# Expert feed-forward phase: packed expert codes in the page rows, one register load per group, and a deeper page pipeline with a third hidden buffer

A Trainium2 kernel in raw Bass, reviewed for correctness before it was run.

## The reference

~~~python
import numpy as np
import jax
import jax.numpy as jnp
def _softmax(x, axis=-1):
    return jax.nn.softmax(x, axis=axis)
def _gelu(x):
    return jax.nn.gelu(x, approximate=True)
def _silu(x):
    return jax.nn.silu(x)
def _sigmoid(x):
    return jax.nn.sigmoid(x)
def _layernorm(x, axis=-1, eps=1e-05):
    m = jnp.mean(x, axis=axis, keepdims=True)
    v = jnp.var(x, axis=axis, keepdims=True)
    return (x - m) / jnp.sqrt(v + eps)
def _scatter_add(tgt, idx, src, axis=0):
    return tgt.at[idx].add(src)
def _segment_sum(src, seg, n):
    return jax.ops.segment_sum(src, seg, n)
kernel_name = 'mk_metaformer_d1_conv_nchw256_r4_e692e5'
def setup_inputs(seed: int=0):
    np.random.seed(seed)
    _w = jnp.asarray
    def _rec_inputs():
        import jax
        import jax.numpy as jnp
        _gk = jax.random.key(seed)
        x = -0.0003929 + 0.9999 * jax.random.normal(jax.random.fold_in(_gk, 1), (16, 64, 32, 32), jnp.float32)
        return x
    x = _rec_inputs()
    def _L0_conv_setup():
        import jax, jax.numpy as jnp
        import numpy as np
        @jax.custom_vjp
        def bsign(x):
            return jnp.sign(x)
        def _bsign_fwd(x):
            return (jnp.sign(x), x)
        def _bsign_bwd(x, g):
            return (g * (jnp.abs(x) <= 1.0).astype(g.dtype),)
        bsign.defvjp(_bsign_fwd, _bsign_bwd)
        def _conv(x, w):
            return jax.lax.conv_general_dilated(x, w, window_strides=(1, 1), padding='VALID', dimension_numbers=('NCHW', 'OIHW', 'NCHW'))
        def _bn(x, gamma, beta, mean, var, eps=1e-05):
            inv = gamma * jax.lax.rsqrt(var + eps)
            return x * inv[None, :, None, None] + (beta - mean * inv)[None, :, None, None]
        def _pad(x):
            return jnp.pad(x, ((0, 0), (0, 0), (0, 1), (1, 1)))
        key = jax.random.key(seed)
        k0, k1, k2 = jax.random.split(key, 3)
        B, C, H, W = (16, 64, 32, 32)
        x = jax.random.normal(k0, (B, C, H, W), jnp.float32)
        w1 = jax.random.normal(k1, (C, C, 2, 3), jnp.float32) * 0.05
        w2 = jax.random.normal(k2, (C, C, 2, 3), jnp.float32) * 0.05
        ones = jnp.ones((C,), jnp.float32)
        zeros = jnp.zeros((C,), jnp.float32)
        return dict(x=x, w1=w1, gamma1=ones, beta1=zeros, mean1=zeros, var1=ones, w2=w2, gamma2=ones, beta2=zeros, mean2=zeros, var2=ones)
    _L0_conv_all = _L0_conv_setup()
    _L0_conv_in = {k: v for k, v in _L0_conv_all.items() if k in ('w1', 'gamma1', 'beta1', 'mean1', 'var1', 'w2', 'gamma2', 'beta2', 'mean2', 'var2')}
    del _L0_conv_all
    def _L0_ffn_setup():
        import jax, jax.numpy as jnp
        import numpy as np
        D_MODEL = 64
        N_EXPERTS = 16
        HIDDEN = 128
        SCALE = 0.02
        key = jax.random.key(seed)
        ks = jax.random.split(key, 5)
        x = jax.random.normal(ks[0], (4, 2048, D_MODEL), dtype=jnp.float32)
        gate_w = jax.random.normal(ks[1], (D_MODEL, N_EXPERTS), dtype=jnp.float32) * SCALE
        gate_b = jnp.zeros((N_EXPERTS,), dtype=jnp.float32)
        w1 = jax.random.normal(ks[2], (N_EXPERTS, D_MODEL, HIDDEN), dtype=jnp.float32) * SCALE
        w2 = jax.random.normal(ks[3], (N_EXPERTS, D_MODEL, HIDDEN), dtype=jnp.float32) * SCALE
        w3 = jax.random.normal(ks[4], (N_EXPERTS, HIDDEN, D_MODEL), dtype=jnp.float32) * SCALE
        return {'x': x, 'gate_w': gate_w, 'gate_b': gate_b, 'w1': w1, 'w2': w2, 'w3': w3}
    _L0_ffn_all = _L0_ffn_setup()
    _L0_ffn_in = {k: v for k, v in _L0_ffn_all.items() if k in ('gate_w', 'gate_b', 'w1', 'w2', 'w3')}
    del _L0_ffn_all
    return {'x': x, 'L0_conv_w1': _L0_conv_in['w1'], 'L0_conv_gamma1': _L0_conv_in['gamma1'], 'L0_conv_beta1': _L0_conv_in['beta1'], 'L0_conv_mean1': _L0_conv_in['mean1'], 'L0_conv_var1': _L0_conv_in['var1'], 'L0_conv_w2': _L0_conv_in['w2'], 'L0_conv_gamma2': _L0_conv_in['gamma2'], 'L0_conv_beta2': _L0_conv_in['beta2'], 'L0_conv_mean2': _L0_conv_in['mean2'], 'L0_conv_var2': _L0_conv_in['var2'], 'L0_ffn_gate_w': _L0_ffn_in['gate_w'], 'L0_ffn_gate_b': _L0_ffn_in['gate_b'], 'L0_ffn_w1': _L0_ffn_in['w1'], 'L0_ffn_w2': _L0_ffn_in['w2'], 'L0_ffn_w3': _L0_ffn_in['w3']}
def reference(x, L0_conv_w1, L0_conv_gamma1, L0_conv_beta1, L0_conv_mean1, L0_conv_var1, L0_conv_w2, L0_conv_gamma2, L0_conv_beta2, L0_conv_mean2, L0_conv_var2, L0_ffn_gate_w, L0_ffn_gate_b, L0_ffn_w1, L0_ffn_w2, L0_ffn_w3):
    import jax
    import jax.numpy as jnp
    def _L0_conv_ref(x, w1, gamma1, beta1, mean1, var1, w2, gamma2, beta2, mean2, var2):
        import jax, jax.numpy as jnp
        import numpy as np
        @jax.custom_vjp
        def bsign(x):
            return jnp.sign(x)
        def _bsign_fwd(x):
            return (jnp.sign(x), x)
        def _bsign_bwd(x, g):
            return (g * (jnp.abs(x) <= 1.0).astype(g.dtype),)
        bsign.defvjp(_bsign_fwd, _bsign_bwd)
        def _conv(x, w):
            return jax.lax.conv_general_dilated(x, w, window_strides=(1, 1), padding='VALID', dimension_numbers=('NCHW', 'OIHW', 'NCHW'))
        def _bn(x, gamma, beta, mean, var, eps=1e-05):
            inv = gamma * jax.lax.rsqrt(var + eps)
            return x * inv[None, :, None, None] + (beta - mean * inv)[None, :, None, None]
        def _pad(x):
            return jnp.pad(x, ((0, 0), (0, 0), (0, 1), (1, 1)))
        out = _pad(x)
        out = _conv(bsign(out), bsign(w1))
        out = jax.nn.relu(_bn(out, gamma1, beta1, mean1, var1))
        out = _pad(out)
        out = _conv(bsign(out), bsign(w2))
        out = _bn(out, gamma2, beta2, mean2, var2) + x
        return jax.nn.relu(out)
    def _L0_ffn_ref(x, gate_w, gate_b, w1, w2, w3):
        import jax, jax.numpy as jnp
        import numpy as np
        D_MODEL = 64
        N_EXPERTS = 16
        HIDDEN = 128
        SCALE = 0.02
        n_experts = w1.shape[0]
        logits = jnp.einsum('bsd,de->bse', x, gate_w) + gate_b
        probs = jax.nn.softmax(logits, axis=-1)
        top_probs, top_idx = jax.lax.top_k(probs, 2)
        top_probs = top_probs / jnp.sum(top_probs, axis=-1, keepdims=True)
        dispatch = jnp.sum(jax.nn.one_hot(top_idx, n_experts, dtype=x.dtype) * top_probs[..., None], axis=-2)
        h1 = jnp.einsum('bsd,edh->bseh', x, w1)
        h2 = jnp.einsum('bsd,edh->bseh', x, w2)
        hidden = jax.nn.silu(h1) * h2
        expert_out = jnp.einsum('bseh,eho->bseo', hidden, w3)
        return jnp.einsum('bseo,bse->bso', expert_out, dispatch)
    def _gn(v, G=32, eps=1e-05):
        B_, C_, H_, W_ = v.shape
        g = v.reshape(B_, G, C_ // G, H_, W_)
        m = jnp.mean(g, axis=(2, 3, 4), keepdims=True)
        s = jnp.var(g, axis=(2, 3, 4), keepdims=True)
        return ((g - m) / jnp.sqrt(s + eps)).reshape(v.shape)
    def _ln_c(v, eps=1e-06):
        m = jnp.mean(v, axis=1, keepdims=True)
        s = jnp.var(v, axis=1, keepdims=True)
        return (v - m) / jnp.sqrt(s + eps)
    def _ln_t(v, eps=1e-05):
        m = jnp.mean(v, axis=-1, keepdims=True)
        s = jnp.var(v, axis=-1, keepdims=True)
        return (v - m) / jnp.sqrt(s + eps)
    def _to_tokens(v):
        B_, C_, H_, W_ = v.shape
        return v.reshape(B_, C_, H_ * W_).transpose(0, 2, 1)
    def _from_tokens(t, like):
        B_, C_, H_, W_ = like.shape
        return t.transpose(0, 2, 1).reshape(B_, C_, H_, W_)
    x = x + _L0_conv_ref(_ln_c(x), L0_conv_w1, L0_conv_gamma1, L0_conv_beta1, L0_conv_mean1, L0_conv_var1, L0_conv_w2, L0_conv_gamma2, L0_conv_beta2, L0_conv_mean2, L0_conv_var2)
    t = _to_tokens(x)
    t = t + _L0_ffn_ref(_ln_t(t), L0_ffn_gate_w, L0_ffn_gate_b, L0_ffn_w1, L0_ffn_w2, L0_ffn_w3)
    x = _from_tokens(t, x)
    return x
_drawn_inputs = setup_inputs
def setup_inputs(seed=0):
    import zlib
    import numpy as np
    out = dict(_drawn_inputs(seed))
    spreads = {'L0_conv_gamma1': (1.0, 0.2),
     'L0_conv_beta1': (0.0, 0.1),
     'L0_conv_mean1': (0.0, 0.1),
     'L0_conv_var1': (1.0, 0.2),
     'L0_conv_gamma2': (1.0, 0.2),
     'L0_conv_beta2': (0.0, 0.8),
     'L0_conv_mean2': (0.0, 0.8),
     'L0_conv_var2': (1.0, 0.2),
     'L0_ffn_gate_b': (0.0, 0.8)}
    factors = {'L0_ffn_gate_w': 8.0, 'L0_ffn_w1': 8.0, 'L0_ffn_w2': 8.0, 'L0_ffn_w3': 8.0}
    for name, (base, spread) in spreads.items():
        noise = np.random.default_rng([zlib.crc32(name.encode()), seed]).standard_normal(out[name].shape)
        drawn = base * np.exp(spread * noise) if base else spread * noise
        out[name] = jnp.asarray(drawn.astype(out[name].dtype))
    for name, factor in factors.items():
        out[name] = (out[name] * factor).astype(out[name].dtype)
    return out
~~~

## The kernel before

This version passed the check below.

What this task involves:
Your answer must be a single number: the count of lines above that contain the string "dict".

Answer below:
2